There are two competing theories circulating today about the source of Stuxnet. The most mainstream theory attributes the attack to the U.S. and/or Israel. A recent article in the New York Times (“Israeli Test on Worm Called Crucial in Iran Nuclear Delay”) talks extensively about this possibility. Unfortunately, very little hard evidence is provided in the article to back up the claims. While it is a fairly logical theory, and one that has reasonably good history behind it (in particular because of Israel’s hacking a radar system in conjunction with their attack on the Syrian nuclear site in 2007), innuendo, nods, and smirks can only take an argument so far.

Perhaps the most interesting part of the NYT article is discussion of the research facility at Idaho National Labs (INL). INL has been involved in a significant amount of threat and vulnerability research around SCADA systems for the past decade or more. It was nice to see them receive some official recognition for their efforts, even if the context wasn’t necessarily the most positive.

The other major theory circulating comes from Jeffrey Carr over at Forbes (“Stuxnet’s Finnish-Chinese Connection”). He contends that China actually had a major incentive to perpetrate the attack and proceeds to lay out a credible case. In the end, while his argument includes more factual data than that in the NYT piece, it doesn’t feel any more concrete. Still, it’s a very interesting theory, and one that should be considered accordingly.

The second big question is, if the attack was really targeted at Iran, was it actually successful? For this question there are a couple citations worth considering. First, while the NYT pieces makes some claims about the effectiveness of Stuxnet as an attack, Carr challenges this assertion, backing it up with a very sound critique (“The New York Times Fails To Deliver Stuxnet’s Creators”). As is the case throughout this entire mystery, the source data is generally lacking. That said, one of the more interesting stories about the impact of Stuxnet is the report that Russian scientists working on the Bushehr facility are concerned that Stuxnet may cause a major nuclear meltdown when the plant is turned active in the next few months (“Stuxnet Virus Attack: Russia Warns of ‘Iranian Chernobyl'”). It may well just be a wait-n-see game at this point to see just what sort of impact Stuxnet might have had, at least on Iran’s nuclear power generation capabilities. Whether or not this will be reflective of the impact on their ability to generate enriched uranium is, of course, a different story altogether.

The third critique, phrased as a question, is: “if this was really a state-sponsored attack, then just how incompetent are these developers?” Specifically, Nate Lawson published an interesting critique of the code quality of Stuxnet this week in which he talks about the number of ways the code could have been vastly improved (see “Stuxnet is embarrassing, not amazing”).

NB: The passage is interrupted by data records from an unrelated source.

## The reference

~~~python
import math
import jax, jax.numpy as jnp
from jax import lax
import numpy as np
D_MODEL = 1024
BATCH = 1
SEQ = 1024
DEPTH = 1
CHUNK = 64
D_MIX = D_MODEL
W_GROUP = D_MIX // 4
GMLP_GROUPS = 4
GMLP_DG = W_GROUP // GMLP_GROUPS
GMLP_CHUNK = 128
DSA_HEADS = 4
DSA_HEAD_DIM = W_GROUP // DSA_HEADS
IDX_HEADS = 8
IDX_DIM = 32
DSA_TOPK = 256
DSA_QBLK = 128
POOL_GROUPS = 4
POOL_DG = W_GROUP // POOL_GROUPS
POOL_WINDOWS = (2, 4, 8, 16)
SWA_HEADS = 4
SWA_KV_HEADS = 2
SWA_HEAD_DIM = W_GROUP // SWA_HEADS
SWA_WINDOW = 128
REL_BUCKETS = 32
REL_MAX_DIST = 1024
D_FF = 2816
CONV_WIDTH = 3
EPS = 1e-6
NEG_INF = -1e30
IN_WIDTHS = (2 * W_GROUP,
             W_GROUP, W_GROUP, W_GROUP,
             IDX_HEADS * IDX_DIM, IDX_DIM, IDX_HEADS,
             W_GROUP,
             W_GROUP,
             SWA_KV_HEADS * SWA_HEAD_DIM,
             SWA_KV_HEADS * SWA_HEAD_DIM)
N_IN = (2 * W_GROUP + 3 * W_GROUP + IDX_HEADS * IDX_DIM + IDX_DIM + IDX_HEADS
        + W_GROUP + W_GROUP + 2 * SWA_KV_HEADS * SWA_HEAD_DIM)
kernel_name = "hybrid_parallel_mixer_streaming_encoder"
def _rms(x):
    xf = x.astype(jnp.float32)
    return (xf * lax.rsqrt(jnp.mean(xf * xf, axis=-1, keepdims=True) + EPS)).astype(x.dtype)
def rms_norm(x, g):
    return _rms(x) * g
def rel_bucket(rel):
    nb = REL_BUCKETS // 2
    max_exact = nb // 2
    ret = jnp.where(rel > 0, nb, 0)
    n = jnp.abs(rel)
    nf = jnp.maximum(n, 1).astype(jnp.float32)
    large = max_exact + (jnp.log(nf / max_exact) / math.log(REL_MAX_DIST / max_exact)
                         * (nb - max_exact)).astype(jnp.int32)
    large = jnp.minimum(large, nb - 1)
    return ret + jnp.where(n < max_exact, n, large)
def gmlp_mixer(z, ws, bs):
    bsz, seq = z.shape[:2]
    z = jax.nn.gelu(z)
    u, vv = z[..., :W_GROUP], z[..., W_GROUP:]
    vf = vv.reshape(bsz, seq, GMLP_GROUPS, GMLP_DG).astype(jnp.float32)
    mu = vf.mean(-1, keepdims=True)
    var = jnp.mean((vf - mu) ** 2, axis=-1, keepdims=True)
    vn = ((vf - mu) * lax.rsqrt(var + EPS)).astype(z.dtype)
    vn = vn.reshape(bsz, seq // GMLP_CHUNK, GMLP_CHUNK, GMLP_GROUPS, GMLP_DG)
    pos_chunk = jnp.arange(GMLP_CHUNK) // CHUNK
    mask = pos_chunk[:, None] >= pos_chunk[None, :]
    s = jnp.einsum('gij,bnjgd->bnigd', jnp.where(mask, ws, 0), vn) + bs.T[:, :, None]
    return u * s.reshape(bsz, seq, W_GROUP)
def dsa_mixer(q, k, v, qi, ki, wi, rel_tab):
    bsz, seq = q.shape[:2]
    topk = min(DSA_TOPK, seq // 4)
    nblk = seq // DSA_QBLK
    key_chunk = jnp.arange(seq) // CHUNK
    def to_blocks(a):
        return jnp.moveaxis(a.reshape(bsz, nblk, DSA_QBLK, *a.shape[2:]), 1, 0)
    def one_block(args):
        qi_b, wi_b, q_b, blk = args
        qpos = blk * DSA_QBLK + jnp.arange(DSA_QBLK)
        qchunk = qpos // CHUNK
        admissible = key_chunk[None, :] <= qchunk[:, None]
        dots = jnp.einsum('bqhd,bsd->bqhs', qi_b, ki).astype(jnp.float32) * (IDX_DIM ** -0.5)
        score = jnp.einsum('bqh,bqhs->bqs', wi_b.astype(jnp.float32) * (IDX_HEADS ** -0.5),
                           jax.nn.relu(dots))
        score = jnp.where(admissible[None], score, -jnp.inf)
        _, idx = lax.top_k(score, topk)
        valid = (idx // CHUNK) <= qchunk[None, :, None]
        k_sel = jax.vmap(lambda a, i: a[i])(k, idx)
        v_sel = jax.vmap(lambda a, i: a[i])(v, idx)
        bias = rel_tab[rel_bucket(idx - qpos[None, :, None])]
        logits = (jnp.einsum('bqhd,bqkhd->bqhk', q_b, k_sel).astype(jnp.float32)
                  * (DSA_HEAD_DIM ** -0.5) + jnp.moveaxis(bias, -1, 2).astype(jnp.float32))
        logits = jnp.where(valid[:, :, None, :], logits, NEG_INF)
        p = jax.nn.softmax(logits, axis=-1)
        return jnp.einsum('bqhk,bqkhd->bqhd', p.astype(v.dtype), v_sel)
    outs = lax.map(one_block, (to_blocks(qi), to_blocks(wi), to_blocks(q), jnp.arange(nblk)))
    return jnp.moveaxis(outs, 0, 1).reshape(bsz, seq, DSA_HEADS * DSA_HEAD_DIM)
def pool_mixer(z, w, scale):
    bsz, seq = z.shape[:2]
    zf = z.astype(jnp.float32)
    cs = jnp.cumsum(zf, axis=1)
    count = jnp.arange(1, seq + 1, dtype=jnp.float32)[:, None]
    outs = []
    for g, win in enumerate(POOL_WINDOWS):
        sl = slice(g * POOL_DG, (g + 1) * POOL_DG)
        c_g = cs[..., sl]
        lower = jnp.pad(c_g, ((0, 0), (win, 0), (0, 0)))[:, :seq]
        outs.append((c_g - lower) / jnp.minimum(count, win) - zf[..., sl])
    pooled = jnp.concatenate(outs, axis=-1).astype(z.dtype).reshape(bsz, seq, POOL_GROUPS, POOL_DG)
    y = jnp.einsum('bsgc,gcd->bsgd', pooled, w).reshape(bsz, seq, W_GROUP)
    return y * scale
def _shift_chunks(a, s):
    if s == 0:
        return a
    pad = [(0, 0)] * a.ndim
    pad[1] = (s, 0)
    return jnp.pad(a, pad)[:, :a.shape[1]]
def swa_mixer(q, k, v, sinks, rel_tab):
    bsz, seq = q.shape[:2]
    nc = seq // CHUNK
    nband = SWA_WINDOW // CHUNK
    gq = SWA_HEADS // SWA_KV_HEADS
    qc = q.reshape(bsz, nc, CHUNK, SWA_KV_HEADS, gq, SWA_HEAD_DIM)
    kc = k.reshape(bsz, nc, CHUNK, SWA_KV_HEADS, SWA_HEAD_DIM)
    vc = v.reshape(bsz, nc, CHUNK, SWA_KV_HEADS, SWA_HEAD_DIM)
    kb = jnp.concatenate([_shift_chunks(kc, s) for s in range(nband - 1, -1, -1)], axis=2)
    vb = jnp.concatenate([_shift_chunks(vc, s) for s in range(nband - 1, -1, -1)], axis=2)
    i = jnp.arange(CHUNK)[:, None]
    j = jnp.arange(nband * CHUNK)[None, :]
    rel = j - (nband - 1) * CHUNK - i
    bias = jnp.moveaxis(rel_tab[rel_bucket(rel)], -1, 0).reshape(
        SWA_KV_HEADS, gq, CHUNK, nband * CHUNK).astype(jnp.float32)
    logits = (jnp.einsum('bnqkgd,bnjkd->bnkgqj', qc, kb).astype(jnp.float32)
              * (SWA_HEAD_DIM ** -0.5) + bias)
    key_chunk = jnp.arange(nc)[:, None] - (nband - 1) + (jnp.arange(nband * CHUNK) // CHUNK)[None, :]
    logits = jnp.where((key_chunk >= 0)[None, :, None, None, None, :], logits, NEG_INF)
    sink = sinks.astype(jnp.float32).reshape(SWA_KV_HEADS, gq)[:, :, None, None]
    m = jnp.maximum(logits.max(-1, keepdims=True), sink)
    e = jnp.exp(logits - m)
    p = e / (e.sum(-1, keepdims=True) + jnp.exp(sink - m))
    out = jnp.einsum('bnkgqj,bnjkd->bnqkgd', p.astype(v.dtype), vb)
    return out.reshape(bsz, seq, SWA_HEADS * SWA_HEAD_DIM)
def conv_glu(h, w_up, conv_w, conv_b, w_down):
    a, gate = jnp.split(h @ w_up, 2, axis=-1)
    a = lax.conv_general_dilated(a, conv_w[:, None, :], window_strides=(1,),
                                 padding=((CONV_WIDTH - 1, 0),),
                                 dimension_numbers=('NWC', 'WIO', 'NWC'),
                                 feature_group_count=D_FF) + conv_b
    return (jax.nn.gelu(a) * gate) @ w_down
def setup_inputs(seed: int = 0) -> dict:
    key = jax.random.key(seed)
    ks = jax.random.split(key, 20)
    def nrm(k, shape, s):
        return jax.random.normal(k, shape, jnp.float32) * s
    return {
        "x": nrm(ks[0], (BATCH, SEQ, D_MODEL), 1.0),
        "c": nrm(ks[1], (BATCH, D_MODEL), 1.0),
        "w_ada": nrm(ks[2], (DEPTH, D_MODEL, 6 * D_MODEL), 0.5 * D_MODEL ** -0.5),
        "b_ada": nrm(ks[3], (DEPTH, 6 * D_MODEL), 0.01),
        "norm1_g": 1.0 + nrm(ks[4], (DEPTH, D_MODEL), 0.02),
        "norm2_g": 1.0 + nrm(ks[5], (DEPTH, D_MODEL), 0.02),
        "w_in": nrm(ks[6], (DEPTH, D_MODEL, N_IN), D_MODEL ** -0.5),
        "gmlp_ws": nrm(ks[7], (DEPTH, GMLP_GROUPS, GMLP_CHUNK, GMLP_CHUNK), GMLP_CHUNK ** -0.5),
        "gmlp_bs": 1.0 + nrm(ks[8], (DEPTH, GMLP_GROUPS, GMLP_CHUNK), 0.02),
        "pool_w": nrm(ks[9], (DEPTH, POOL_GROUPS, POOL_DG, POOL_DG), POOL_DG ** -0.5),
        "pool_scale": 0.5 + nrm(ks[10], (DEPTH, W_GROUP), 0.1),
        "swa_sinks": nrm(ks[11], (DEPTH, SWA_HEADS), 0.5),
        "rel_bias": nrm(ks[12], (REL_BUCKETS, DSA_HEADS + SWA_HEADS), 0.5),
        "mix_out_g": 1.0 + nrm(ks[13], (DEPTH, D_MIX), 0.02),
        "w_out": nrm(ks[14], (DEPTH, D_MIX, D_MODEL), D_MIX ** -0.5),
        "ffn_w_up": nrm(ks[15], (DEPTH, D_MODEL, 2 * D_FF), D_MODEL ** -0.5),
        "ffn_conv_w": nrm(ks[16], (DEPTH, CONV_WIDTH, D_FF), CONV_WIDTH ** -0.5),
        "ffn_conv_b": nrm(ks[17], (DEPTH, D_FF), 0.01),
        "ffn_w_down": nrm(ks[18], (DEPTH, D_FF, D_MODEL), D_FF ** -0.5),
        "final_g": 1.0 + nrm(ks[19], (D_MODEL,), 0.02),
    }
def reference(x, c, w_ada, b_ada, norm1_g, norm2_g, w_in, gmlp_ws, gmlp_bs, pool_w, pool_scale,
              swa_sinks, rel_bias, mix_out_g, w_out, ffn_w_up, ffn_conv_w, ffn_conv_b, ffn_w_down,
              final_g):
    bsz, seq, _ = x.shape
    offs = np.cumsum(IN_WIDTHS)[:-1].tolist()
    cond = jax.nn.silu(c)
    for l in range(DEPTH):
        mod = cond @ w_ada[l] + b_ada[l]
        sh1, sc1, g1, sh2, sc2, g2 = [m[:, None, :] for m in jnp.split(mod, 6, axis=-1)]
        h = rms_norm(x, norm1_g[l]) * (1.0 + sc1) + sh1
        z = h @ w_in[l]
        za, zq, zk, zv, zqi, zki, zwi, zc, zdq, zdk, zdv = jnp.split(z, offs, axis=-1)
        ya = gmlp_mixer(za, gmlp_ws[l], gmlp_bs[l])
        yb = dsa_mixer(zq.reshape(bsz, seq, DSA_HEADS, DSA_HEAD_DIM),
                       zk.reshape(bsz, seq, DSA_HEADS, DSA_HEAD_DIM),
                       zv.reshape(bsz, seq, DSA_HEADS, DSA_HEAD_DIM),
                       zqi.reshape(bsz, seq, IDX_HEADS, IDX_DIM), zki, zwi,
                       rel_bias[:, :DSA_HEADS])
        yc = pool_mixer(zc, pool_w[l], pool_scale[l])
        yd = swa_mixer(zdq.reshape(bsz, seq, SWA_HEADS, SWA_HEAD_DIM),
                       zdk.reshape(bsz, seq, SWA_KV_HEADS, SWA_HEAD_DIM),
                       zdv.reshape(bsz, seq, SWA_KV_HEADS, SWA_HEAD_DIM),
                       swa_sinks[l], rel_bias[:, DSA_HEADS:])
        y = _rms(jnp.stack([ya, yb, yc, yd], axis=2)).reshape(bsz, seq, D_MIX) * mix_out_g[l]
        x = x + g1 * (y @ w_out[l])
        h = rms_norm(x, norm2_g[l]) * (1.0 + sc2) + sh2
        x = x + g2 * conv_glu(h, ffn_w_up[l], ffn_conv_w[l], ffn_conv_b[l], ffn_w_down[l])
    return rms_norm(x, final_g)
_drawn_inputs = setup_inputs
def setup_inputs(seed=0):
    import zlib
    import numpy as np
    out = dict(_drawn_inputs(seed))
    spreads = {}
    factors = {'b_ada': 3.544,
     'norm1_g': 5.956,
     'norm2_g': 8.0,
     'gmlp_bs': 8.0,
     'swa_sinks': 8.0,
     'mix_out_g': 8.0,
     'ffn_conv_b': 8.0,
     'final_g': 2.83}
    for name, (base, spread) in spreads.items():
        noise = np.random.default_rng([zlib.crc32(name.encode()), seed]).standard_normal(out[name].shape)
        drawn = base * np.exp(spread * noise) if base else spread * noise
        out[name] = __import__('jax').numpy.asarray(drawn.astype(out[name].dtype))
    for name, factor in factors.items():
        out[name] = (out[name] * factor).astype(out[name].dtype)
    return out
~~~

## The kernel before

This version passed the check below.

He raises some very interesting points about whether or not Stuxnet really is all that cutting-edge in nature due to a number of major deficiencies in code quality. While I think this discussion is interesting, I think he may have overlooked one small feature: it can’t be easy for a Western government/military to hire the best and brightest malware hackers, which means that code quality will suffer accordingly. Nonetheless, he raises very valid points.

Last, but not least, Stuxnet has continued to raise awareness over the general lack of preparedness – particularly amongst policy-makers – for dealing with issues of this magnitude. It’s led former deputy SecDef Franklin Kramer to suggest that it’s time to launch a public-private think tank that brings together policy-makers and security experts to start improving domestic policy around these key issues (“U.S. Needs Cybersecurity Skunk Works, Expert Says”). While I think there are some deficiencies with his comments, overall it probably makes sense to try doing something a little different in order to inject some sanity and clarity of thinking into Washington.